Your instructions -> State only the number of lines below where the word "range" is found.

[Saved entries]
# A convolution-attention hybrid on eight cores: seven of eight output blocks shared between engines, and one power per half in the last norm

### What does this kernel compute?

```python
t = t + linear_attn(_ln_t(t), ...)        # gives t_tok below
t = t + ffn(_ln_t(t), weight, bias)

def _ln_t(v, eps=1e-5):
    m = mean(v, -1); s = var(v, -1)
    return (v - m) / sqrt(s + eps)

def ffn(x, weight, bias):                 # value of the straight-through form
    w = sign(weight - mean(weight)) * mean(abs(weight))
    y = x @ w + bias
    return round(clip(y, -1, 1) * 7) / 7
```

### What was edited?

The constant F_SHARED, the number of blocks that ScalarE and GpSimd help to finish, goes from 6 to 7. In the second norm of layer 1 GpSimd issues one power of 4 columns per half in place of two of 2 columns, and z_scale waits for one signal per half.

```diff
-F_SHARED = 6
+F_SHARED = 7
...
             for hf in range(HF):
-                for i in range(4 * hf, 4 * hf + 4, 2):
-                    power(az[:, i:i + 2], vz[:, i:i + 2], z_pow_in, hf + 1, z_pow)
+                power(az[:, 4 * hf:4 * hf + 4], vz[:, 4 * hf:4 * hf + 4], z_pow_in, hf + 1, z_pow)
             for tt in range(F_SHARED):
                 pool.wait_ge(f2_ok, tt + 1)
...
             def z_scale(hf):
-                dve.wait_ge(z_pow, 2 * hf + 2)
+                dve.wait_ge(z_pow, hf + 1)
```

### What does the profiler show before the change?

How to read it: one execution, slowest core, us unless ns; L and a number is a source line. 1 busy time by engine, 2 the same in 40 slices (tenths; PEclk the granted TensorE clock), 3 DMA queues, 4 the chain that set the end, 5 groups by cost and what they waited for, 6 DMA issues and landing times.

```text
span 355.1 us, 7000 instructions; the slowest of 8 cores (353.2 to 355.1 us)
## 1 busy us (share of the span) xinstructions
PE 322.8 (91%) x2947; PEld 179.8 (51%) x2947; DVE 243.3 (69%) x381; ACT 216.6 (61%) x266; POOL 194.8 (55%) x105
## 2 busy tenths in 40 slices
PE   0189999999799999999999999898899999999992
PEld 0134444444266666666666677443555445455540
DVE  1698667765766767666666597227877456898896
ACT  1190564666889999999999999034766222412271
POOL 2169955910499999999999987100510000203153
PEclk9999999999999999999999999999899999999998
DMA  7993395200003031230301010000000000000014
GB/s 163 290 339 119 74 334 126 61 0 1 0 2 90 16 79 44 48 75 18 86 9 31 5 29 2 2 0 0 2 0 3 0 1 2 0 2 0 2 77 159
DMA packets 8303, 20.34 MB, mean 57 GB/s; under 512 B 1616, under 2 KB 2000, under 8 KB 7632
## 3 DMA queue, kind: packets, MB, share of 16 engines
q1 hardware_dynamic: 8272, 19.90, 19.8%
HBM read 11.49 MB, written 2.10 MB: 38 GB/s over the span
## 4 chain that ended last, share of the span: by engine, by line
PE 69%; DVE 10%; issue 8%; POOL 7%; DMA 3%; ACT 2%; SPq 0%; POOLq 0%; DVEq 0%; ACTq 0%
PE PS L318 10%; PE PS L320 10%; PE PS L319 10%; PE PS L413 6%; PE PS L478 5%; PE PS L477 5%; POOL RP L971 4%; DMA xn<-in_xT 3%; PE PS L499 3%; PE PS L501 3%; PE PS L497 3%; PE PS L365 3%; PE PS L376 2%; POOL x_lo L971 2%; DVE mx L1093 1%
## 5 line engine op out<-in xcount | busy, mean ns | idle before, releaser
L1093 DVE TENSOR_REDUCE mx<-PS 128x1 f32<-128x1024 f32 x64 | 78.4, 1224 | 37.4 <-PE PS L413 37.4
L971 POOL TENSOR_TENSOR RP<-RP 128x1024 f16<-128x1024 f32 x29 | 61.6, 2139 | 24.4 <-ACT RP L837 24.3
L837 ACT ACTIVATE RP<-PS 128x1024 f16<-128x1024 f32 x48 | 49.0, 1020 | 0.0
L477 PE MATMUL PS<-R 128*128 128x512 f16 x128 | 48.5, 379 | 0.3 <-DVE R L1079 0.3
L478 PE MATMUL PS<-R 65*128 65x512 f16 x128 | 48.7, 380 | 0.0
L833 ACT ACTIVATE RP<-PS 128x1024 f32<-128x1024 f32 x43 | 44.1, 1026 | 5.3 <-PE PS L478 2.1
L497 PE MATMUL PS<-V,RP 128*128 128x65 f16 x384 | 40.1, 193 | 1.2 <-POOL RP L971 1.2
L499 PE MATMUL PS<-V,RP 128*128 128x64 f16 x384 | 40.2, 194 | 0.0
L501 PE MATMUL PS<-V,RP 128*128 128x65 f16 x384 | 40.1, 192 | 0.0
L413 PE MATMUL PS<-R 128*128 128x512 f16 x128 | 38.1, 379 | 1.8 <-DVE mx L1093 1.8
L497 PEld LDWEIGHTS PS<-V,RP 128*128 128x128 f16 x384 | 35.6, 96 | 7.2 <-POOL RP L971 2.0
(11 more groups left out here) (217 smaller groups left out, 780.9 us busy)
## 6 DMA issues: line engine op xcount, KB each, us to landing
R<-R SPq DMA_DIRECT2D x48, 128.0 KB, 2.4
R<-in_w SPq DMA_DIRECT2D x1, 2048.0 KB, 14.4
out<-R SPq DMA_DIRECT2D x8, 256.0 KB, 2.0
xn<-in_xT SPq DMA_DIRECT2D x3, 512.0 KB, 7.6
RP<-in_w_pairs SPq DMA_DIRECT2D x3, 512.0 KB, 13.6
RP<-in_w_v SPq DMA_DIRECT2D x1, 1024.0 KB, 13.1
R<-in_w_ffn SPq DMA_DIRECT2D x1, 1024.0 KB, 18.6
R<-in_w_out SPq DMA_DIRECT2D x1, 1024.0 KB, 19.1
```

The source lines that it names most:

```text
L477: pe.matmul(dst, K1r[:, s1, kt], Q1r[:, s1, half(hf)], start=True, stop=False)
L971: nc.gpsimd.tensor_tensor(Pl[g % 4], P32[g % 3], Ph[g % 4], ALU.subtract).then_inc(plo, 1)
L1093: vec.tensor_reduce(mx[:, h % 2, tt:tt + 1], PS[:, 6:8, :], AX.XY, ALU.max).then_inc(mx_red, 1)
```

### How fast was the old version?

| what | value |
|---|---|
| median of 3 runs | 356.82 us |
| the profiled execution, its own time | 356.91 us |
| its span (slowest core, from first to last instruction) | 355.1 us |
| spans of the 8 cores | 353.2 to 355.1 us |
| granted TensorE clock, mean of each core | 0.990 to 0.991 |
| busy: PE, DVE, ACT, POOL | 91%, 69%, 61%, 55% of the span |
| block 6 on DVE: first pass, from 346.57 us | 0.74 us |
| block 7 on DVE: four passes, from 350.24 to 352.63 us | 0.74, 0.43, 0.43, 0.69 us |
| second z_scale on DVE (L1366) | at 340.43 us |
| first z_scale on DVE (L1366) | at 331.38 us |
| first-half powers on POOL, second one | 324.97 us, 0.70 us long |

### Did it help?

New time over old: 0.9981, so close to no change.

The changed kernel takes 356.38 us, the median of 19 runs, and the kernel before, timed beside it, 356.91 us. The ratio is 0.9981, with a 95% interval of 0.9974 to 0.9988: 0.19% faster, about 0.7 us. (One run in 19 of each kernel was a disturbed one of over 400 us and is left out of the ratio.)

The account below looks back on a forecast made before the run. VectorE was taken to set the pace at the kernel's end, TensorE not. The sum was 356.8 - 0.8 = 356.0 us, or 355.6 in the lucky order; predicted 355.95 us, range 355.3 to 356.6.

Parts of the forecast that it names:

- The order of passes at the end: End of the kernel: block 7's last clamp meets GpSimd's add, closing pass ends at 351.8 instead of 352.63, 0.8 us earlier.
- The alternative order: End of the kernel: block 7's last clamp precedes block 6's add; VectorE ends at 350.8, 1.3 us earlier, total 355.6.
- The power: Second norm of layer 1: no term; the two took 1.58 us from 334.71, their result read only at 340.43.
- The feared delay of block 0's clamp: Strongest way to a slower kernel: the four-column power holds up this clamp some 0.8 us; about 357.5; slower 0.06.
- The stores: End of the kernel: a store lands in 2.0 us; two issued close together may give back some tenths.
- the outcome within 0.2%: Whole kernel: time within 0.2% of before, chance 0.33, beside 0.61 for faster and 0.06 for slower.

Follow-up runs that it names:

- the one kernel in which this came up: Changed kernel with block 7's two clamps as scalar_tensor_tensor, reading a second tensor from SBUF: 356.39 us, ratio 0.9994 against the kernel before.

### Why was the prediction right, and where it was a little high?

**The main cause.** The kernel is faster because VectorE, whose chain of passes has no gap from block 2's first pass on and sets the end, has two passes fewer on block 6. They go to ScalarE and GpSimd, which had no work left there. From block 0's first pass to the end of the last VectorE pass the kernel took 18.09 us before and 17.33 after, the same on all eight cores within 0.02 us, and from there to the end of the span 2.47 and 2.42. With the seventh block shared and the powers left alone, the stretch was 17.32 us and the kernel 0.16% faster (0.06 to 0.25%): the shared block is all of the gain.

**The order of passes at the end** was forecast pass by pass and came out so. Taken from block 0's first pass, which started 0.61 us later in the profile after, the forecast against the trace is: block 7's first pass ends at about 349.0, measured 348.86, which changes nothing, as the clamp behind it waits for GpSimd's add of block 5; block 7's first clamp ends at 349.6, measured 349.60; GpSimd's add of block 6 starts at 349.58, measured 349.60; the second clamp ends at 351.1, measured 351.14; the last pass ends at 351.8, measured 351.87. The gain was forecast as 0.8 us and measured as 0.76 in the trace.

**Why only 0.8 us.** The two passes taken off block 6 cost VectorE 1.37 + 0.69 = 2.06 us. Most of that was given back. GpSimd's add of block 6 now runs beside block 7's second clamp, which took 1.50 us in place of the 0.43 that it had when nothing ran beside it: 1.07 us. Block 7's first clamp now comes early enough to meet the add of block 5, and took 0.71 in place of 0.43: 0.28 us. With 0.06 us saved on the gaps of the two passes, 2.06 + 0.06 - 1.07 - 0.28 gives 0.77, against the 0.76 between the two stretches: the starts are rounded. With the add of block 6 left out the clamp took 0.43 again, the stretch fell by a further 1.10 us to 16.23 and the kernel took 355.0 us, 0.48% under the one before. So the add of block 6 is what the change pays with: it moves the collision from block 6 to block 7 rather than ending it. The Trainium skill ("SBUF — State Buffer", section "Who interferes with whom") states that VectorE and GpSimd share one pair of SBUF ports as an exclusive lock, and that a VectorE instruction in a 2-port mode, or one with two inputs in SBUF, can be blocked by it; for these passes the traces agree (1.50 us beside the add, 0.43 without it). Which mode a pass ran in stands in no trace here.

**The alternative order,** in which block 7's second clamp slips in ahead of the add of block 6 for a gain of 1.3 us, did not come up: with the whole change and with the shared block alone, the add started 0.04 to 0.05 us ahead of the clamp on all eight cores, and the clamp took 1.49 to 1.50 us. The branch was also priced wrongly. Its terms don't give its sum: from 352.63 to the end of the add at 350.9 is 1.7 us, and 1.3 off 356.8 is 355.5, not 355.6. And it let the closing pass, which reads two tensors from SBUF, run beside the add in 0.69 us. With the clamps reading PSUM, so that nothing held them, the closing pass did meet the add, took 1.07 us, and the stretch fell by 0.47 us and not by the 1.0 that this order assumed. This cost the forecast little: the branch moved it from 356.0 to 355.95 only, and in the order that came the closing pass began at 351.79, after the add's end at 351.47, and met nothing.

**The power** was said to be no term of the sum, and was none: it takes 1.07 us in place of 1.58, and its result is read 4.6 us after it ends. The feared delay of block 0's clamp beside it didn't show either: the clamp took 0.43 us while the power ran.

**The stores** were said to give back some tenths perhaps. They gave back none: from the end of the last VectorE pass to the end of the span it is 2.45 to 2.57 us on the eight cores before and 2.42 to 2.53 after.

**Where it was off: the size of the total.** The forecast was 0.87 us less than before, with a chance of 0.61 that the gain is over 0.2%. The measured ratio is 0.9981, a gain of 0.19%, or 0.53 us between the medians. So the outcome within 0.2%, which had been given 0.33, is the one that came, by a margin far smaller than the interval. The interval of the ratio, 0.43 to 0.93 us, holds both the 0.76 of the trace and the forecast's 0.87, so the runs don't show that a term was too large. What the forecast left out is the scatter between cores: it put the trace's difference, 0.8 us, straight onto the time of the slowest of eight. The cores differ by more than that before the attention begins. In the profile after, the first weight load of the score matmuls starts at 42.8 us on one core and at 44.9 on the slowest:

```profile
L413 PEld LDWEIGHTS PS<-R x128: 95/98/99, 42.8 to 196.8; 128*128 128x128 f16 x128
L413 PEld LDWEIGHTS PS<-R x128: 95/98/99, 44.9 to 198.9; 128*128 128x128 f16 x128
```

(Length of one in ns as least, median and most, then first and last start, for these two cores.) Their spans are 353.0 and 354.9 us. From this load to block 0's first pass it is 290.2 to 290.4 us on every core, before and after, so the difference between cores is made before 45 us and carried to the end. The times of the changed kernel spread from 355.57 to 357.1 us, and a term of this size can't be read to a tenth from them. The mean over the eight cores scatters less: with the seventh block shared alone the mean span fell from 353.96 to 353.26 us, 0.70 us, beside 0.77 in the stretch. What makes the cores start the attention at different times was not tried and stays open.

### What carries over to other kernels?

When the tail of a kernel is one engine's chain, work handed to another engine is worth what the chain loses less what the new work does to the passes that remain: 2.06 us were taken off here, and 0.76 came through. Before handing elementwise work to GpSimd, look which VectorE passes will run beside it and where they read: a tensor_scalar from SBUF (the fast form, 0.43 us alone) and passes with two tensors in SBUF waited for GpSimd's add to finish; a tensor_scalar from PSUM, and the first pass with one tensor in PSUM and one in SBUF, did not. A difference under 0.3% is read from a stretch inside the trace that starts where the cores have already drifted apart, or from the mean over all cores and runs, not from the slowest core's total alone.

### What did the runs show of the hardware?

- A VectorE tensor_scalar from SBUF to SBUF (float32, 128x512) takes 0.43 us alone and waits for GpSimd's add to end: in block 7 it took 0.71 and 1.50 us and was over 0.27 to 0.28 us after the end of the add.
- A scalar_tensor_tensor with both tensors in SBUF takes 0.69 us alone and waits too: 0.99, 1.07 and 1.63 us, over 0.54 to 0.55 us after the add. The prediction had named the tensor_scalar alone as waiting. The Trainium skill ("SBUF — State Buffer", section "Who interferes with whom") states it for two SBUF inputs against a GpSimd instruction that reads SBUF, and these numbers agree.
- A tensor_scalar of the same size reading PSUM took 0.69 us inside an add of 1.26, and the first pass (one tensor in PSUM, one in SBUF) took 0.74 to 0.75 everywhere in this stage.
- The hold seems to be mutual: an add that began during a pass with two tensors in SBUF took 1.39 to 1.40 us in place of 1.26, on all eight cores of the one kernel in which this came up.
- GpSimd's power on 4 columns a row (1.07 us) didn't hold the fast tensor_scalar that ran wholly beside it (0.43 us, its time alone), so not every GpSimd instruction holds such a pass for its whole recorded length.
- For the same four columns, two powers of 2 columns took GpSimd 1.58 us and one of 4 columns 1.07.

Answer to the problem -> 4